In a popular song I have heard Charon spoken of as a “bird like unto a black swallow,” which compares curiously with the passage in the twenty-second Odyssey, where Athena is represented as sitting on the roof of the palace at Ithaca like a swallow, on the day of vengeance for Penelope’s suitors.
It will be apparent from the above remarks that at the time of the change of religion from paganism to Christianity, names were given to saints to supply wants felt by the abandonment of polytheism. There are many instances of this. For example, St. Eleutherius is the saint called upon by women in childbirth to deliver them; deaf people are recommended to consult St. Jacob (Ἄκουφος as he is called, κουφος—deaf), and in Lesbos I was told that St. Therapon could heal all manner of diseases. In the same way young married people who wish for a numerous progeny chose St. Polycarp as their patron saint, so that they may have many teeth in their house, as the saying goes (πολὺ 'δοντια 'στὸ σπίτι).
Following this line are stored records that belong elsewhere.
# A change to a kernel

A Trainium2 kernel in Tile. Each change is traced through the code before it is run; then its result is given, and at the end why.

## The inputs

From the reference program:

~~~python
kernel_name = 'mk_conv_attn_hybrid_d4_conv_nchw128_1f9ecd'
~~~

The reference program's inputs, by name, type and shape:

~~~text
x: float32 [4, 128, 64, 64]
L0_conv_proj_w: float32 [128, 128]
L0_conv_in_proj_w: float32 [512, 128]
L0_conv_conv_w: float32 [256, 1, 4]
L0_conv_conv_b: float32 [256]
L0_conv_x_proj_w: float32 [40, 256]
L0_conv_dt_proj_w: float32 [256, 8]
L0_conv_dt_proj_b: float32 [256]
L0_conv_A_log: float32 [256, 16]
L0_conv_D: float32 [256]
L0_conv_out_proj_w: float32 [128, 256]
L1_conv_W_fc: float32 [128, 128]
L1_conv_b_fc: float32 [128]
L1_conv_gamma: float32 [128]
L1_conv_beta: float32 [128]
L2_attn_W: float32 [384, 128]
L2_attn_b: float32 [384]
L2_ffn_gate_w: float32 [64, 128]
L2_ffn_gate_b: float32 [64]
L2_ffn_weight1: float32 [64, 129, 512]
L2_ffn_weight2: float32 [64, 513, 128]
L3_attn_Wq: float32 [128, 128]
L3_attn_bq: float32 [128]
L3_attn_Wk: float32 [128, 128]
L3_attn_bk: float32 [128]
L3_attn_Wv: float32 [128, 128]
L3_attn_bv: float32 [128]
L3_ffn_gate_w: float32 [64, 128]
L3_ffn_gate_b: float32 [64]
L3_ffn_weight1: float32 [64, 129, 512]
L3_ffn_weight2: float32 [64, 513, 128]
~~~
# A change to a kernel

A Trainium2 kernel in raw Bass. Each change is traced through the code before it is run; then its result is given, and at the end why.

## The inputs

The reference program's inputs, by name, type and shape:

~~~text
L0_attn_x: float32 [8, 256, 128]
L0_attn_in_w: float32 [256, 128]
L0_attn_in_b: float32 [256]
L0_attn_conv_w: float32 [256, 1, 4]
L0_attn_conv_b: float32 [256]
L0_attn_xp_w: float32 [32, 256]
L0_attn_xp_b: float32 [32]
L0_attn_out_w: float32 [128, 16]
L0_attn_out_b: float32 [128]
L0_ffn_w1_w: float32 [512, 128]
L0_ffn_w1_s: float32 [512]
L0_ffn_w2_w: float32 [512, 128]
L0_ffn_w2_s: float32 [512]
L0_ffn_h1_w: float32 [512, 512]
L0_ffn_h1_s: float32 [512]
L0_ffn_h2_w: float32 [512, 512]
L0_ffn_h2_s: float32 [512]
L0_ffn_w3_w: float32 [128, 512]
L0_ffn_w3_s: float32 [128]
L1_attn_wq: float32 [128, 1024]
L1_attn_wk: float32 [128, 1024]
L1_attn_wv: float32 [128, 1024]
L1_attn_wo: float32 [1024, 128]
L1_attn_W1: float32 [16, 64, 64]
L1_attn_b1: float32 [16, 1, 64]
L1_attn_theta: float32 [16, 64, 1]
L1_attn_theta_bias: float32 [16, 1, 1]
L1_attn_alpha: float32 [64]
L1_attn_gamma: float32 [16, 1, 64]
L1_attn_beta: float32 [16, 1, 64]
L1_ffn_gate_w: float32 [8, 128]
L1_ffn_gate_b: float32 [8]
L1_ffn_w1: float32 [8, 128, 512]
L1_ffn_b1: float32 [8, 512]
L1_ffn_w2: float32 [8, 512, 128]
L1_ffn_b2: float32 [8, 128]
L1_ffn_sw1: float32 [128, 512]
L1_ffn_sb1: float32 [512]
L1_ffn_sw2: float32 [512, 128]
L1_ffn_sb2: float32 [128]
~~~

St. Charalambos is, however, the Æsculapius of modern days. He used to hold jurisdiction over the plague, and is represented as a hideous wizard, trampling under foot a serpent with smoke issuing out of its mouth; and in fever-stricken, marshy districts St. Charalambos still reigns supreme. In many places it is the custom on the outbreak of a pestilence for forty women to make a garment in one day, which is hung up in the saint’s church. For instance, at Zephyria, the mediæval capital of the island of Melos, which was abandoned altogether about twenty years ago as unfit to live in, I visited the ruins, and in the centre of them saw still standing the church of St. Charalambos, and an old man, who happened to be picking his olives there at the time, told me the history of the desolation, and the methods they used to resort to when he was young to rid the place of disease; how they used to bury heifers whole; and how they used to fasten up illnesses in a cauldron—that is to say, they wrote down the names of the various maladies on paper, and boiled them in a cauldron with some money and a cock in front of the shrine of the modern Æsculapius. But in vain; the town had to be abandoned, for it had been cursed by a priest, and never could hope to recover salubrity.
It is a very common custom for Greek peasants to pass the night in a church of St. Charalambos with a view to cure an ailment; at festivals too, near miraculous eikons, such as the one at Tenos, the invalids pass whole nights in the church, reminding one forcibly of that ridiculous scene in Aristophanes (Plut. vv. 655) when the priests stole the food from the invalids who were asleep in the temple of Æsculapius, and we can easily see in this custom a mild form of the ancient ἐγκοίμησις when the sick folks lay down in the skin of a newly killed ram in the churches, and in this luxurious couch awaited the inspiration of the divinity.